Sun Yizhe, Chen Yingyu, Zhang Jingyu, Cao Lulu, He Minwei, Liu Xi, Zhao Ning, Yin Ang, Huang He, Wang Lu
Peking University Center for Human Disease Genomics, Department of Immunology, Key Laboratory of Medical Immunology, Ministry of Health, School of Basic Medical Sciences, Peking University Health Science Center, Beijing 100191, China.

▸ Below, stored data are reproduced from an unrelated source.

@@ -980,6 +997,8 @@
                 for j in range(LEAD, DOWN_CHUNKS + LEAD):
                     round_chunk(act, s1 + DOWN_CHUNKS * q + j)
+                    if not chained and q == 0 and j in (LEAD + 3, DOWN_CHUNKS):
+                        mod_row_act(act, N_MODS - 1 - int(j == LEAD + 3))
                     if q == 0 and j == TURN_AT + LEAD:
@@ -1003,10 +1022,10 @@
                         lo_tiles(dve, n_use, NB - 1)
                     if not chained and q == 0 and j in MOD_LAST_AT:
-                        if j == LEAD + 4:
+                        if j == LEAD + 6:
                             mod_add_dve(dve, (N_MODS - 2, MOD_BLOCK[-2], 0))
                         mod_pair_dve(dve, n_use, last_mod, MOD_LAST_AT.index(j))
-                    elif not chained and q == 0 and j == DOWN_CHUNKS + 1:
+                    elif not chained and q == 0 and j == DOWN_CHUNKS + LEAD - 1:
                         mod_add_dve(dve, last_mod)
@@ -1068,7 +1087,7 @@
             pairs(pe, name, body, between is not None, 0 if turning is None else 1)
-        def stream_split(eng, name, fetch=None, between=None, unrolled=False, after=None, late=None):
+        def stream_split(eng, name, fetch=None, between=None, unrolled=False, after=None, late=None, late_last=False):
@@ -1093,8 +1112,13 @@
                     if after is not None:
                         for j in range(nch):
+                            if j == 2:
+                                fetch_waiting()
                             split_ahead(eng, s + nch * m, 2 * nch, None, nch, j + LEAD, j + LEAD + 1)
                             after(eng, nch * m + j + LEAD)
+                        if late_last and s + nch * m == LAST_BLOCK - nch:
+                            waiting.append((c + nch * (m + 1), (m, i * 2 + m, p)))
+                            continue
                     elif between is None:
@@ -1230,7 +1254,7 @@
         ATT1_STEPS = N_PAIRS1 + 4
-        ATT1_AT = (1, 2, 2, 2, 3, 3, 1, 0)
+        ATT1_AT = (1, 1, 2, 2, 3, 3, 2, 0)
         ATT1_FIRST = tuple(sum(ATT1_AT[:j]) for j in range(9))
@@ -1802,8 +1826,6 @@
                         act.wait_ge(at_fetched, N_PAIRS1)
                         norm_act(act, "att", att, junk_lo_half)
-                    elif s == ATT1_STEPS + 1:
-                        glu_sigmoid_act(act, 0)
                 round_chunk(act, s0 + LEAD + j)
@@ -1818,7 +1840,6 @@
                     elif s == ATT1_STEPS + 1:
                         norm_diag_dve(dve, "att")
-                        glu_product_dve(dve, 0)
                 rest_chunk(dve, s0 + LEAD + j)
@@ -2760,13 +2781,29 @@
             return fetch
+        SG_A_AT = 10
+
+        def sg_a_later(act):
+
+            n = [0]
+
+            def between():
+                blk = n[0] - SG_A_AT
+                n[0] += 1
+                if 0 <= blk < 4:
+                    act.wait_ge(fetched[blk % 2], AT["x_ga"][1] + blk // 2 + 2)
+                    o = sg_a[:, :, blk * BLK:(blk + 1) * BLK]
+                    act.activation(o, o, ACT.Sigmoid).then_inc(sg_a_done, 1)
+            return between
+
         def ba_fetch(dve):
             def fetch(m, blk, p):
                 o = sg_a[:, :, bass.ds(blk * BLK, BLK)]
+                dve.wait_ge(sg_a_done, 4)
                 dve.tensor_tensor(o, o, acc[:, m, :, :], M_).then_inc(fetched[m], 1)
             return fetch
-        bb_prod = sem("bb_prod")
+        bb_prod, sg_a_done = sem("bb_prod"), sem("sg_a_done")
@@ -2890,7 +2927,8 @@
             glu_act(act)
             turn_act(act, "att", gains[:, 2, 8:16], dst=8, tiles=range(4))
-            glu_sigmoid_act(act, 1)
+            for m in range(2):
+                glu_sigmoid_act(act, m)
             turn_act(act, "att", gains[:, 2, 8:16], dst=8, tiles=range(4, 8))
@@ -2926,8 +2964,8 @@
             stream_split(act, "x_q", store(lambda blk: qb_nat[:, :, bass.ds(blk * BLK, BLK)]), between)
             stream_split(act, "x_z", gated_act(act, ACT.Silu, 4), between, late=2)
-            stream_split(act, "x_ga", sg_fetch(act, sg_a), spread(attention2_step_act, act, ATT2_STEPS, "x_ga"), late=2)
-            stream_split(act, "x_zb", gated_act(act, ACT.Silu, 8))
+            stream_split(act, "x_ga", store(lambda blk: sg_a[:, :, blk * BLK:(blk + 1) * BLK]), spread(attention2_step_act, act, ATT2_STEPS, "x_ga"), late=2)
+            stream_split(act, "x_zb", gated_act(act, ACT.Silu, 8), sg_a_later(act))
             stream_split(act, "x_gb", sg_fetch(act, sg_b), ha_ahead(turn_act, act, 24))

Department of Hematology, Peking University Third hospital, Beijing 100191, China.
Cell Death Dis. 2017 Aug 31;8(8):e3031. doi: 10.1038/cddis.2017.370.

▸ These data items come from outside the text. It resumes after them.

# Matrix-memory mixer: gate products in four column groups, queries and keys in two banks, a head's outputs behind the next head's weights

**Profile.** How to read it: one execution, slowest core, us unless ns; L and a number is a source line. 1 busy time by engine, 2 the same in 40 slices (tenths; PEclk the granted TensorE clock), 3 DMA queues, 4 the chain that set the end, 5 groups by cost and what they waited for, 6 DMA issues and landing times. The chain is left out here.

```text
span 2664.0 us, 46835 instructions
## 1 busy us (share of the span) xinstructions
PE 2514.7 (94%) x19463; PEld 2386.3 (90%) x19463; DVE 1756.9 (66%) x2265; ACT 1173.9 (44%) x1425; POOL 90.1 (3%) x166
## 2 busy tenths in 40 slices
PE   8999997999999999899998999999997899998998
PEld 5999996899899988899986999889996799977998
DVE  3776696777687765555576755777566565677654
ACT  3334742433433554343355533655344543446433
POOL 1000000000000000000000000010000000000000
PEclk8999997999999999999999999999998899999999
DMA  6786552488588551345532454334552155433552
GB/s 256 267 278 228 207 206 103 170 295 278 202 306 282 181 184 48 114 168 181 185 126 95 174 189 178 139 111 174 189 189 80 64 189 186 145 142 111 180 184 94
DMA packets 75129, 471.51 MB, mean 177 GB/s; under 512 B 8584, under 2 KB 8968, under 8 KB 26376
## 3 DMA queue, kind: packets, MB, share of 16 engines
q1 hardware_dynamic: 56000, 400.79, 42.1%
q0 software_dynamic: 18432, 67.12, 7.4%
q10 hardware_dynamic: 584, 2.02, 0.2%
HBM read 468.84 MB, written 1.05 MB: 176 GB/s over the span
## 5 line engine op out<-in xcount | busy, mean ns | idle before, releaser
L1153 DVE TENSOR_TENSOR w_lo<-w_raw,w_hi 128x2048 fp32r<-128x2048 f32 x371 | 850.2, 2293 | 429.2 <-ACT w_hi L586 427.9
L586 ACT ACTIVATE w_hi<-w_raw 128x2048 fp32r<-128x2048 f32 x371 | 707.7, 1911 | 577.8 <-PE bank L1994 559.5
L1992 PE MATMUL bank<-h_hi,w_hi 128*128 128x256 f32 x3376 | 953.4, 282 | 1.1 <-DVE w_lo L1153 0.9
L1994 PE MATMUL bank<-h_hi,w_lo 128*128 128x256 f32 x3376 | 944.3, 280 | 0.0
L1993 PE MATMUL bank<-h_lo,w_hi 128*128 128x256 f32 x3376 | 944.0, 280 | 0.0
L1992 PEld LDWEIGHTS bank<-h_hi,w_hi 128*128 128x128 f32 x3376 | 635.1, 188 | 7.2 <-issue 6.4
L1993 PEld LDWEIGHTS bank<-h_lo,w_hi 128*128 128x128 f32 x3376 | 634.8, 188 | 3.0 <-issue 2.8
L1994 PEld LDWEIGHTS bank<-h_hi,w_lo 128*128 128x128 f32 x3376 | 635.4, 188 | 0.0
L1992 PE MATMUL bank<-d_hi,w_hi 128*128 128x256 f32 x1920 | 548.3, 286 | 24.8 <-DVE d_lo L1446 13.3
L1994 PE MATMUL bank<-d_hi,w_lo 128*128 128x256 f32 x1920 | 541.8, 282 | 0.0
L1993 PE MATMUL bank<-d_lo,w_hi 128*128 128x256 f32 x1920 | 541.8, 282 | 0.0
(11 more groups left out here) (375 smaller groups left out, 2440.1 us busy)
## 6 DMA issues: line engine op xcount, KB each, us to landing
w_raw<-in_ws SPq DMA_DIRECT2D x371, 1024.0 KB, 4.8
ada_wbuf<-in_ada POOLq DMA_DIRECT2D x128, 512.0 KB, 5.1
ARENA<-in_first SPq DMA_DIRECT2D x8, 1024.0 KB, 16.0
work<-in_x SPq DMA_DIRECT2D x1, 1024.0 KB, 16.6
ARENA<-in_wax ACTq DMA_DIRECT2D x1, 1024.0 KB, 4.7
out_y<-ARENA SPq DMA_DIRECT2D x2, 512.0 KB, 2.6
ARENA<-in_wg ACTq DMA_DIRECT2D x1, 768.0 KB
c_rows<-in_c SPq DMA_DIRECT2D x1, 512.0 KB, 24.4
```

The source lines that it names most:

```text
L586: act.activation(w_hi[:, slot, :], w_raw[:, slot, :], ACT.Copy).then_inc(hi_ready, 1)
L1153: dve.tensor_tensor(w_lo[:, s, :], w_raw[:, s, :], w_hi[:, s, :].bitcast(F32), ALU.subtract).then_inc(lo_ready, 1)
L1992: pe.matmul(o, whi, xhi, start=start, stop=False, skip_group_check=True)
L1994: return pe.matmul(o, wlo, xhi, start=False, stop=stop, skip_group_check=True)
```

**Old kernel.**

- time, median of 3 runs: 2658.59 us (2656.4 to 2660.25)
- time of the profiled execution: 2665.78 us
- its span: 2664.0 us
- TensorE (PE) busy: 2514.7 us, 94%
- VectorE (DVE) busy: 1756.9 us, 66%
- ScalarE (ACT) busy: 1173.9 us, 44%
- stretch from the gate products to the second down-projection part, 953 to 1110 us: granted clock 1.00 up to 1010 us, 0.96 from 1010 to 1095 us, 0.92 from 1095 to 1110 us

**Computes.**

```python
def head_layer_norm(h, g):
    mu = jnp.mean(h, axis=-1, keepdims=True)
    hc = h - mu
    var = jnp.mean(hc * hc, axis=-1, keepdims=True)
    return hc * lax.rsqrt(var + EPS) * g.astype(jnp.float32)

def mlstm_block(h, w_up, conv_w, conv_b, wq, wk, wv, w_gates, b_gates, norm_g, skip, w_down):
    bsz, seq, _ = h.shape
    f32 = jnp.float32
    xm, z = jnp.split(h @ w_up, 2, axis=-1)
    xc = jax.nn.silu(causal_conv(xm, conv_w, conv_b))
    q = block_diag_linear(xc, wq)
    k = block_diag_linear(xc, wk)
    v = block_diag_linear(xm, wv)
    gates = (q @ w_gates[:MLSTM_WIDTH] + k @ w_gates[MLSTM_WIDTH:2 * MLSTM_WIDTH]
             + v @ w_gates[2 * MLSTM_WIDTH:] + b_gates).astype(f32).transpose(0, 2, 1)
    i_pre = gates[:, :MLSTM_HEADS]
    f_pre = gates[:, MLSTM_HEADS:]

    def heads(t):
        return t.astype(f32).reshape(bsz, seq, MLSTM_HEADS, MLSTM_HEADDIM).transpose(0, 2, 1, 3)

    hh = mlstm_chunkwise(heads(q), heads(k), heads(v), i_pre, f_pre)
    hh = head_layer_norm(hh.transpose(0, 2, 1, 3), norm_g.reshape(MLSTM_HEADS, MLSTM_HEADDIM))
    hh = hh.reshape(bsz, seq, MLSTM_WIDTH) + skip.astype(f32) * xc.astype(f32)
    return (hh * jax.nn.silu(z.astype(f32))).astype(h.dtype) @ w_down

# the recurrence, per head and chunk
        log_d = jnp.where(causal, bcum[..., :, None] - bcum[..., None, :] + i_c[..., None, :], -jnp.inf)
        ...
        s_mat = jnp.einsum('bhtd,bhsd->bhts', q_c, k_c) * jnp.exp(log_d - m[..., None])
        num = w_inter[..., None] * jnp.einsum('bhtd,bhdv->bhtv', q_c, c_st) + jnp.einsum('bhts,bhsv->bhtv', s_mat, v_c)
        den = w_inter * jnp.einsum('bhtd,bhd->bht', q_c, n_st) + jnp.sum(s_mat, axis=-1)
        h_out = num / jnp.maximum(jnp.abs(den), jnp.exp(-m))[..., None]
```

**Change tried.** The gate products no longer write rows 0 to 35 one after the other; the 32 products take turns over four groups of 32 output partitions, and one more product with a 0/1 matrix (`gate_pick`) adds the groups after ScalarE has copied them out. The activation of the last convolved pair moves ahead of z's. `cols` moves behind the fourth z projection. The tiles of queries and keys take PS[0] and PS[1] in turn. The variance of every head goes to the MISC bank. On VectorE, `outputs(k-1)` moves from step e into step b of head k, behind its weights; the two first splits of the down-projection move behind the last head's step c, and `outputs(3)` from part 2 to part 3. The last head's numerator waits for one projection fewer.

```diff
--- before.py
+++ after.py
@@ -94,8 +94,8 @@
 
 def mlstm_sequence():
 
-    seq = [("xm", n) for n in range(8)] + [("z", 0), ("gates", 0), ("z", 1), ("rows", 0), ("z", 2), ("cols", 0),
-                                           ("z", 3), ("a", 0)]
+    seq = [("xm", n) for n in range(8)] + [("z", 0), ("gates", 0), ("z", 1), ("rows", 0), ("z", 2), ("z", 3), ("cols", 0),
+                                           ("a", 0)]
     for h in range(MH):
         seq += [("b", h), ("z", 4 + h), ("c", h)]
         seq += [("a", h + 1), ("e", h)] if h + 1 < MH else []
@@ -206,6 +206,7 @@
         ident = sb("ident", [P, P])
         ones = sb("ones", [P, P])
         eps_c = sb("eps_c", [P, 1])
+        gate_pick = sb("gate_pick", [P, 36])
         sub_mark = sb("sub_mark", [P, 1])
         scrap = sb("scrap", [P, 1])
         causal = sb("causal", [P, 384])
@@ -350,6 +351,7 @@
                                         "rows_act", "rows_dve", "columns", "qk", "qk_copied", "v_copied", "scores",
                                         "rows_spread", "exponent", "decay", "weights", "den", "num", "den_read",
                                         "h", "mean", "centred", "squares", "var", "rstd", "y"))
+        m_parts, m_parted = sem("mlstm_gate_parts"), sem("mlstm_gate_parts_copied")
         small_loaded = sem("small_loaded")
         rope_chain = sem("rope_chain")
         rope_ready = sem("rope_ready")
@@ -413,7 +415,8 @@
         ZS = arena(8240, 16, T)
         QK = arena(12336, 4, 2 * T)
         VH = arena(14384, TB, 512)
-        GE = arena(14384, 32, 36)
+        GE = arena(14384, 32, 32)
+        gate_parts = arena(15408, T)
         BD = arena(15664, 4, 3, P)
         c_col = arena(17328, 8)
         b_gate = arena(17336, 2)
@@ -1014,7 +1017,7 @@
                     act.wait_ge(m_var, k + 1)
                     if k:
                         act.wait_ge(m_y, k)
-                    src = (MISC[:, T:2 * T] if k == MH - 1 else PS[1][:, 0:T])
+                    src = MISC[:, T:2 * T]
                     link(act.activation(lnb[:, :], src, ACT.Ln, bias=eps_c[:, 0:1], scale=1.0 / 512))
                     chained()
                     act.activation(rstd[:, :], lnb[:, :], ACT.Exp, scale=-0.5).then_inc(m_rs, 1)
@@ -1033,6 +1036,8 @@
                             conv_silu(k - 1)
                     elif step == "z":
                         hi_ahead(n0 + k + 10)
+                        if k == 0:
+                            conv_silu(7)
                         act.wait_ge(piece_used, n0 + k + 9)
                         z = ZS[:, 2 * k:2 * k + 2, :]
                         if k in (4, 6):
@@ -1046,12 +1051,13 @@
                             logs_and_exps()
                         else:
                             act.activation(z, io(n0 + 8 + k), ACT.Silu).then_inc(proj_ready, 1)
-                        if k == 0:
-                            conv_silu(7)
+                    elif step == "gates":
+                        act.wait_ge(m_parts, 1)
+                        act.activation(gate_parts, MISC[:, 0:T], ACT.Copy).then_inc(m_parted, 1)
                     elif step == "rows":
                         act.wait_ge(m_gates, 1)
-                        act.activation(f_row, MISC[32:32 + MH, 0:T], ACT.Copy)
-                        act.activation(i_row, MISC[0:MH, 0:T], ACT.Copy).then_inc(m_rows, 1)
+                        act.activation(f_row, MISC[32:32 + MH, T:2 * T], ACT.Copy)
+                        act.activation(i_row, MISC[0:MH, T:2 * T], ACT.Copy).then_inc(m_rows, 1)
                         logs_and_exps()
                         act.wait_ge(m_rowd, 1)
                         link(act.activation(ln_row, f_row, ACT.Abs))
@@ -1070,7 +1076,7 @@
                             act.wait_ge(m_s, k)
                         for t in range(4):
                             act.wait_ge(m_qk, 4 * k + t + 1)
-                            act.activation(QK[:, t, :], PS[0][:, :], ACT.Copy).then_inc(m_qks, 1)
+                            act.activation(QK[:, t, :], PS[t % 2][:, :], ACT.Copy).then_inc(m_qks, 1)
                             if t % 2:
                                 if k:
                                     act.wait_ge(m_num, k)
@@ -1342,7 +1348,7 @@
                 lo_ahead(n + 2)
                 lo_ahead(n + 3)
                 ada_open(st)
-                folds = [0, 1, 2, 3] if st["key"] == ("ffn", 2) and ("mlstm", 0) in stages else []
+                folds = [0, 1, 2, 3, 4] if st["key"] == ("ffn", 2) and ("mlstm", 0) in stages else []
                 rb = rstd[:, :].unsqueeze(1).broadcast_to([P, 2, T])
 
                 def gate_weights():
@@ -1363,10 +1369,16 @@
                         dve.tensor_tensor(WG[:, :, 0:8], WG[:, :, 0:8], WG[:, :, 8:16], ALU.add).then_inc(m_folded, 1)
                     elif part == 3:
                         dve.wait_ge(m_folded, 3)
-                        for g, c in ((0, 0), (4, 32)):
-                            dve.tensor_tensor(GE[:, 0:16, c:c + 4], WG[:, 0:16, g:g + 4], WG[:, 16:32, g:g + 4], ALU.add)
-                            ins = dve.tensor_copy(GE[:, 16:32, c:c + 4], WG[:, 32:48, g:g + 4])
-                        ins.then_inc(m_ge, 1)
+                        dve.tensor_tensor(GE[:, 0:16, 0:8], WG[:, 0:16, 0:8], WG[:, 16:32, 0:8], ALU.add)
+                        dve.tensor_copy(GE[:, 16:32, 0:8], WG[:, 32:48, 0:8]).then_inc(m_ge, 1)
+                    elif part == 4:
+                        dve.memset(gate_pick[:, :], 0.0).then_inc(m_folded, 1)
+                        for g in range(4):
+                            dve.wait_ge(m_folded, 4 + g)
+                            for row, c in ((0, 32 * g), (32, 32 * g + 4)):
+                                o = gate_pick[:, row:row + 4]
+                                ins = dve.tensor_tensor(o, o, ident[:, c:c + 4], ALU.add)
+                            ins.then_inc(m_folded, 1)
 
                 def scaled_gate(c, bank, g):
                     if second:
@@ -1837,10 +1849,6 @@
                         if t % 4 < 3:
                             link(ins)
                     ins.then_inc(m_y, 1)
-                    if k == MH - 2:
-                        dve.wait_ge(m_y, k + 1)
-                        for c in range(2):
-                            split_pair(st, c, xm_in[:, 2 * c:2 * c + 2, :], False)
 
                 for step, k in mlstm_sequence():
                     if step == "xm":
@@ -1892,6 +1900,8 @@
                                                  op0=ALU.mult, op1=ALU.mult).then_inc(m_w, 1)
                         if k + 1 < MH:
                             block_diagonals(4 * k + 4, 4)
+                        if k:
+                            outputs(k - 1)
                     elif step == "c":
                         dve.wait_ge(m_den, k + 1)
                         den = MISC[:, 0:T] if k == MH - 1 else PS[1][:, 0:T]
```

Autophagy is a highly inducible system of intracellular degradation that occurs in lysosomes or vacuoles. Transmembrane 74 (TMEM74) has been shown to induce autophagy. However, the mechanism by which TMEM74 stimulates autophagy and the impacts of TMEM74-induced autophagy on tumor cell survival remain unclear. In this study, TMEM74 was shown to increase the autophagic flux process in different tumor cell lines. Further investigations revealed that TMEM74 interacts with ATG16L1 and ATG9A. Moreover, distinctive from the common autophagy models, it is found that TMEM74-related autophagy is independent of BECN1/PI3KC3 complex and ULK1, and TMEM74 may initiate and promote autophagy directly via interactions with ATG16L1 and ATG9A responsible for the nucleation and elongation respectively. Considering the ultimate outcome of TMEM74-induced autophagy in tumor cells, TMEM74-triggered autophagy induces a pro-survival effect on tumor cells, particularly cells under metabolic stress, consistent with alteration of a series of signal pathways. Intriguingly, TMEM74 itself can be downregulated through the autophagic process, which indicates that a potential self-regulatory loop exists so as to maintain an appropriate level of autophagy, avoiding excessive autophagy to commit tumor cells to death. According to the clinical database analysis, the high expression of TMEM74 significantly shortens the surviving periods of patients in several specific cancers indicating that TMEM74 itself can be treated as an effective potential target with clinical values to prolong surviving periods of cancer patients in the future. In conclusion, our study reveals a new mechanism by which autophagy is stimulated by a novel positive modulator through a unique pathway and demonstrates a novel connection between autophagy and cell survival, which undoubtedly serves to broaden our understanding of autophagy.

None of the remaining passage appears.